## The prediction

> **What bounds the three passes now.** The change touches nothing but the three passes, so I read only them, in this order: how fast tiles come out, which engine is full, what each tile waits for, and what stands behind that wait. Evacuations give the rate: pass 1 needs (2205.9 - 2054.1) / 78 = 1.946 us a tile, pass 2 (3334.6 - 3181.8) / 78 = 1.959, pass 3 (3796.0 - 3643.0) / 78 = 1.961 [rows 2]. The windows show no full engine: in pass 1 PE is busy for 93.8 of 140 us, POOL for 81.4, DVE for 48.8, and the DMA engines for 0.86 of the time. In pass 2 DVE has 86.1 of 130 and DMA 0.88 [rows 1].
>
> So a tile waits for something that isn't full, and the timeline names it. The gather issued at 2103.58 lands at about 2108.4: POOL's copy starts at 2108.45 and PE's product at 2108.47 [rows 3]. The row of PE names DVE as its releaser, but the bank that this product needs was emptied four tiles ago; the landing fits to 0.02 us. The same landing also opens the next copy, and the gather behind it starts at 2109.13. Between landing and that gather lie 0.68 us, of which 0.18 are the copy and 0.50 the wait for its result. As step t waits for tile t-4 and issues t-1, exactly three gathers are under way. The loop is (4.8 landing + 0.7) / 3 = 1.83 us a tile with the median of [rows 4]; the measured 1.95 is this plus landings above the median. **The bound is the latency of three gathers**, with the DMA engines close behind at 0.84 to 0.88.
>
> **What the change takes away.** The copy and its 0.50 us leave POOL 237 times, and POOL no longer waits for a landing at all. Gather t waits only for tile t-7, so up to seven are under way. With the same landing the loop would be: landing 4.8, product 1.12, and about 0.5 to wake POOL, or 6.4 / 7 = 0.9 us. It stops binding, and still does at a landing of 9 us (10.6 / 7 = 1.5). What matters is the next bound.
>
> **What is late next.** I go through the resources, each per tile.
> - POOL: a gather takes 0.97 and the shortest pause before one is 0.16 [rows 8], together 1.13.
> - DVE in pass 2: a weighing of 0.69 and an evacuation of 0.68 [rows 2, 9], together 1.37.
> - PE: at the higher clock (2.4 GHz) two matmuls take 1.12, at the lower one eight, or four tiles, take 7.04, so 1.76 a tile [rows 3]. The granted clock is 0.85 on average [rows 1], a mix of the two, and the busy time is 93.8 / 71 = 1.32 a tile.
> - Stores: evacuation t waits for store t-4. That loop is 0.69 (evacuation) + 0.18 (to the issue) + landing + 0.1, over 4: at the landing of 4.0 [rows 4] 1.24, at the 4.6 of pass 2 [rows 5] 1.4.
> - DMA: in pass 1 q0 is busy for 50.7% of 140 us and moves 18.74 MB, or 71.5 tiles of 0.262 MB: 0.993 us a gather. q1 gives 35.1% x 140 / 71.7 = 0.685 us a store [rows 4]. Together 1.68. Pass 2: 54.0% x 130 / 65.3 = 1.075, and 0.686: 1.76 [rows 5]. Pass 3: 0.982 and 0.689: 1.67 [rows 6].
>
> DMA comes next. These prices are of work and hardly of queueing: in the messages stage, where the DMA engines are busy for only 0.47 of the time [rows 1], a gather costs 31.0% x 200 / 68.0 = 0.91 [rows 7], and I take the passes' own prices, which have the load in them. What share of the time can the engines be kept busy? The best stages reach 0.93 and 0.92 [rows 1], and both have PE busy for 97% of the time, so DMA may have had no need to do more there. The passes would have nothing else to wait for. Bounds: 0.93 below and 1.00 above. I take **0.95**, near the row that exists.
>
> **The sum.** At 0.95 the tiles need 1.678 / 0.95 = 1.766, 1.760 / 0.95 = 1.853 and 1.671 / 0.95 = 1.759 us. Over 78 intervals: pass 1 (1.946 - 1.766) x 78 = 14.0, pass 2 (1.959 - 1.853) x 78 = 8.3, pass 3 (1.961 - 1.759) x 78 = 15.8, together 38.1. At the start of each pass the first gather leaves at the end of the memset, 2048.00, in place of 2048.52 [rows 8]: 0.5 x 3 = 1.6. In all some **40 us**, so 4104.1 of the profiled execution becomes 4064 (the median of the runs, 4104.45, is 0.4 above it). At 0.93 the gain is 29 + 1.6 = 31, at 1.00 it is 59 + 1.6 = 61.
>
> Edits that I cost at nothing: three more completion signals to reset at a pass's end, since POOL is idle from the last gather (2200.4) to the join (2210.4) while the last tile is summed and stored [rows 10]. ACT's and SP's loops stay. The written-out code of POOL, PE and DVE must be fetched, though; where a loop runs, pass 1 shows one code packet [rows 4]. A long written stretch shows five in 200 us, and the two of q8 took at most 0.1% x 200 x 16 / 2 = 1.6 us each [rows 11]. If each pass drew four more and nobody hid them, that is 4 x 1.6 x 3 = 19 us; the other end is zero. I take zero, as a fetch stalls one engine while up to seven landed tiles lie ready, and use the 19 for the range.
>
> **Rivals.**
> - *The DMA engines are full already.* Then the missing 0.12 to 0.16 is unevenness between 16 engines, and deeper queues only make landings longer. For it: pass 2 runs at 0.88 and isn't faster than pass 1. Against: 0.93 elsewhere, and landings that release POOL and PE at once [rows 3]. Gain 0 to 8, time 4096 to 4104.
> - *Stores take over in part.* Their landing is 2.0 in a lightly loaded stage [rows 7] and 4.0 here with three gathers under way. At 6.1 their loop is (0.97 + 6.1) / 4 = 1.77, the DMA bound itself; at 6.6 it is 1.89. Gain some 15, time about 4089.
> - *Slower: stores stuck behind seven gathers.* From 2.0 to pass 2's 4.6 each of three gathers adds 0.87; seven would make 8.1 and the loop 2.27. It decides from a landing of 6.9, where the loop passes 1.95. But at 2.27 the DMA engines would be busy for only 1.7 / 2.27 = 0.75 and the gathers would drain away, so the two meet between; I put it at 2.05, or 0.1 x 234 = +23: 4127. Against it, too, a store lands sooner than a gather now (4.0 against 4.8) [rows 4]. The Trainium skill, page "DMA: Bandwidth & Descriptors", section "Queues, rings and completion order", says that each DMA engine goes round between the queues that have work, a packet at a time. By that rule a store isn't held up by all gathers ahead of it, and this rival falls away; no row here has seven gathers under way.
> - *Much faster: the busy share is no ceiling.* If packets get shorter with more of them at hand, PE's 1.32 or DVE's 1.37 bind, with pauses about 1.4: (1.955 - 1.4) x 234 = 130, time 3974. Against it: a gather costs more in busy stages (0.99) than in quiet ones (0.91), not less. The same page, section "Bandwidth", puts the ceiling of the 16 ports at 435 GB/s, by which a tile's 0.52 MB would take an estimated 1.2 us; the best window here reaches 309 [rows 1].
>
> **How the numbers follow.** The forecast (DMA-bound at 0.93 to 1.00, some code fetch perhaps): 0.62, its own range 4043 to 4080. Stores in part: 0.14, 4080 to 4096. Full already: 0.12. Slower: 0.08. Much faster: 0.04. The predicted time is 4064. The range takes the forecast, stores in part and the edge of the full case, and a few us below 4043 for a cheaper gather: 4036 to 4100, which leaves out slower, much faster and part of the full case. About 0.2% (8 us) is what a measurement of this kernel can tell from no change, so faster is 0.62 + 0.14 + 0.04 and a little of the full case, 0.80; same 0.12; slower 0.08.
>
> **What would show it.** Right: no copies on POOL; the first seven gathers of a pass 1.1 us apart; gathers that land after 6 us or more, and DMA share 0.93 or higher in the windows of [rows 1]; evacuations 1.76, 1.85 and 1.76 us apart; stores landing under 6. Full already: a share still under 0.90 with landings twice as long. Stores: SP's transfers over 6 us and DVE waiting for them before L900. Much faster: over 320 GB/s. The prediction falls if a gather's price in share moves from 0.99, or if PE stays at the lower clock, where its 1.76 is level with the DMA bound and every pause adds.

====================

An exact copy of every line above is needed.

_Exercise result_
## The prediction

> **What bounds the three passes now.** The change touches nothing but the three passes, so I read only them, in this order: how fast tiles come out, which engine is full, what each tile waits for, and what stands behind that wait. Evacuations give the rate: pass 1 needs (2205.9 - 2054.1) / 78 = 1.946 us a tile, pass 2 (3334.6 - 3181.8) / 78 = 1.959, pass 3 (3796.0 - 3643.0) / 78 = 1.961 [rows 2]. The windows show no full engine: in pass 1 PE is busy for 93.8 of 140 us, POOL for 81.4, DVE for 48.8, and the DMA engines for 0.86 of the time. In pass 2 DVE has 86.1 of 130 and DMA 0.88 [rows 1].
>
> So a tile waits for something that isn't full, and the timeline names it. The gather issued at 2103.58 lands at about 2108.4: POOL's copy starts at 2108.45 and PE's product at 2108.47 [rows 3]. The row of PE names DVE as its releaser, but the bank that this product needs was emptied four tiles ago; the landing fits to 0.02 us. The same landing also opens the next copy, and the gather behind it starts at 2109.13. Between landing and that gather lie 0.68 us, of which 0.18 are the copy and 0.50 the wait for its result. As step t waits for tile t-4 and issues t-1, exactly three gathers are under way. The loop is (4.8 landing + 0.7) / 3 = 1.83 us a tile with the median of [rows 4]; the measured 1.95 is this plus landings above the median. **The bound is the latency of three gathers**, with the DMA engines close behind at 0.84 to 0.88.
>
> **What the change takes away.** The copy and its 0.50 us leave POOL 237 times, and POOL no longer waits for a landing at all. Gather t waits only for tile t-7, so up to seven are under way. With the same landing the loop would be: landing 4.8, product 1.12, and about 0.5 to wake POOL, or 6.4 / 7 = 0.9 us. It stops binding, and still does at a landing of 9 us (10.6 / 7 = 1.5). What matters is the next bound.
>
> **What is late next.** I go through the resources, each per tile.
> - POOL: a gather takes 0.97 and the shortest pause before one is 0.16 [rows 8], together 1.13.
> - DVE in pass 2: a weighing of 0.69 and an evacuation of 0.68 [rows 2, 9], together 1.37.
> - PE: at the higher clock (2.4 GHz) two matmuls take 1.12, at the lower one eight, or four tiles, take 7.04, so 1.76 a tile [rows 3]. The granted clock is 0.85 on average [rows 1], a mix of the two, and the busy time is 93.8 / 71 = 1.32 a tile.
> - Stores: evacuation t waits for store t-4. That loop is 0.69 (evacuation) + 0.18 (to the issue) + landing + 0.1, over 4: at the landing of 4.0 [rows 4] 1.24, at the 4.6 of pass 2 [rows 5] 1.4.
> - DMA: in pass 1 q0 is busy for 50.7% of 140 us and moves 18.74 MB, or 71.5 tiles of 0.262 MB: 0.993 us a gather. q1 gives 35.1% x 140 / 71.7 = 0.685 us a store [rows 4]. Together 1.68. Pass 2: 54.0% x 130 / 65.3 = 1.075, and 0.686: 1.76 [rows 5]. Pass 3: 0.982 and 0.689: 1.67 [rows 6].
>
> DMA comes next. These prices are of work and hardly of queueing: in the messages stage, where the DMA engines are busy for only 0.47 of the time [rows 1], a gather costs 31.0% x 200 / 68.0 = 0.91 [rows 7], and I take the passes' own prices, which have the load in them. What share of the time can the engines be kept busy? The best stages reach 0.93 and 0.92 [rows 1], and both have PE busy for 97% of the time, so DMA may have had no need to do more there. The passes would have nothing else to wait for. Bounds: 0.93 below and 1.00 above. I take **0.95**, near the row that exists.
>
> **The sum.** At 0.95 the tiles need 1.678 / 0.95 = 1.766, 1.760 / 0.95 = 1.853 and 1.671 / 0.95 = 1.759 us. Over 78 intervals: pass 1 (1.946 - 1.766) x 78 = 14.0, pass 2 (1.959 - 1.853) x 78 = 8.3, pass 3 (1.961 - 1.759) x 78 = 15.8, together 38.1. At the start of each pass the first gather leaves at the end of the memset, 2048.00, in place of 2048.52 [rows 8]: 0.5 x 3 = 1.6. In all some **40 us**, so 4104.1 of the profiled execution becomes 4064 (the median of the runs, 4104.45, is 0.4 above it). At 0.93 the gain is 29 + 1.6 = 31, at 1.00 it is 59 + 1.6 = 61.
>
> Edits that I cost at nothing: three more completion signals to reset at a pass's end, since POOL is idle from the last gather (2200.4) to the join (2210.4) while the last tile is summed and stored [rows 10]. ACT's and SP's loops stay. The written-out code of POOL, PE and DVE must be fetched, though; where a loop runs, pass 1 shows one code packet [rows 4]. A long written stretch shows five in 200 us, and the two of q8 took at most 0.1% x 200 x 16 / 2 = 1.6 us each [rows 11]. If each pass drew four more and nobody hid them, that is 4 x 1.6 x 3 = 19 us; the other end is zero. I take zero, as a fetch stalls one engine while up to seven landed tiles lie ready, and use the 19 for the range.
>
> **Rivals.**
> - *The DMA engines are full already.* Then the missing 0.12 to 0.16 is unevenness between 16 engines, and deeper queues only make landings longer. For it: pass 2 runs at 0.88 and isn't faster than pass 1. Against: 0.93 elsewhere, and landings that release POOL and PE at once [rows 3]. Gain 0 to 8, time 4096 to 4104.
> - *Stores take over in part.* Their landing is 2.0 in a lightly loaded stage [rows 7] and 4.0 here with three gathers under way. At 6.1 their loop is (0.97 + 6.1) / 4 = 1.77, the DMA bound itself; at 6.6 it is 1.89. Gain some 15, time about 4089.
> - *Slower: stores stuck behind seven gathers.* From 2.0 to pass 2's 4.6 each of three gathers adds 0.87; seven would make 8.1 and the loop 2.27. It decides from a landing of 6.9, where the loop passes 1.95. But at 2.27 the DMA engines would be busy for only 1.7 / 2.27 = 0.75 and the gathers would drain away, so the two meet between; I put it at 2.05, or 0.1 x 234 = +23: 4127. Against it, too, a store lands sooner than a gather now (4.0 against 4.8) [rows 4]. The Trainium skill, page "DMA: Bandwidth & Descriptors", section "Queues, rings and completion order", says that each DMA engine goes round between the queues that have work, a packet at a time. By that rule a store isn't held up by all gathers ahead of it, and this rival falls away; no row here has seven gathers under way.
> - *Much faster: the busy share is no ceiling.* If packets get shorter with more of them at hand, PE's 1.32 or DVE's 1.37 bind, with pauses about 1.4: (1.955 - 1.4) x 234 = 130, time 3974. Against it: a gather costs more in busy stages (0.99) than in quiet ones (0.91), not less. The same page, section "Bandwidth", puts the ceiling of the 16 ports at 435 GB/s, by which a tile's 0.52 MB would take an estimated 1.2 us; the best window here reaches 309 [rows 1].
>
> **How the numbers follow.** The forecast (DMA-bound at 0.93 to 1.00, some code fetch perhaps): 0.62, its own range 4043 to 4080. Stores in part: 0.14, 4080 to 4096. Full already: 0.12. Slower: 0.08. Much faster: 0.04. The predicted time is 4064. The range takes the forecast, stores in part and the edge of the full case, and a few us below 4043 for a cheaper gather: 4036 to 4100, which leaves out slower, much faster and part of the full case. About 0.2% (8 us) is what a measurement of this kernel can tell from no change, so faster is 0.62 + 0.14 + 0.04 and a little of the full case, 0.80; same 0.12; slower 0.08.
>
> **What would show it.** Right: no copies on POOL; the first seven gathers of a pass 1.1 us apart; gathers that land after 6 us or more, and DMA share 0.93 or higher in the windows of [rows 1]; evacuations 1.76, 1.85 and 1.76 us apart; stores landing under 6. Full already: a share still under 0.90 with landings twice as long. Stores: SP's transfers over 6 us and DVE waiting for them before L900. Much faster: over 320 GB/s. The prediction falls if a gather's price in share moves from 0.99, or if PE stays at the lower clock, where its 1.76 is level with the DMA bound and every pause adds.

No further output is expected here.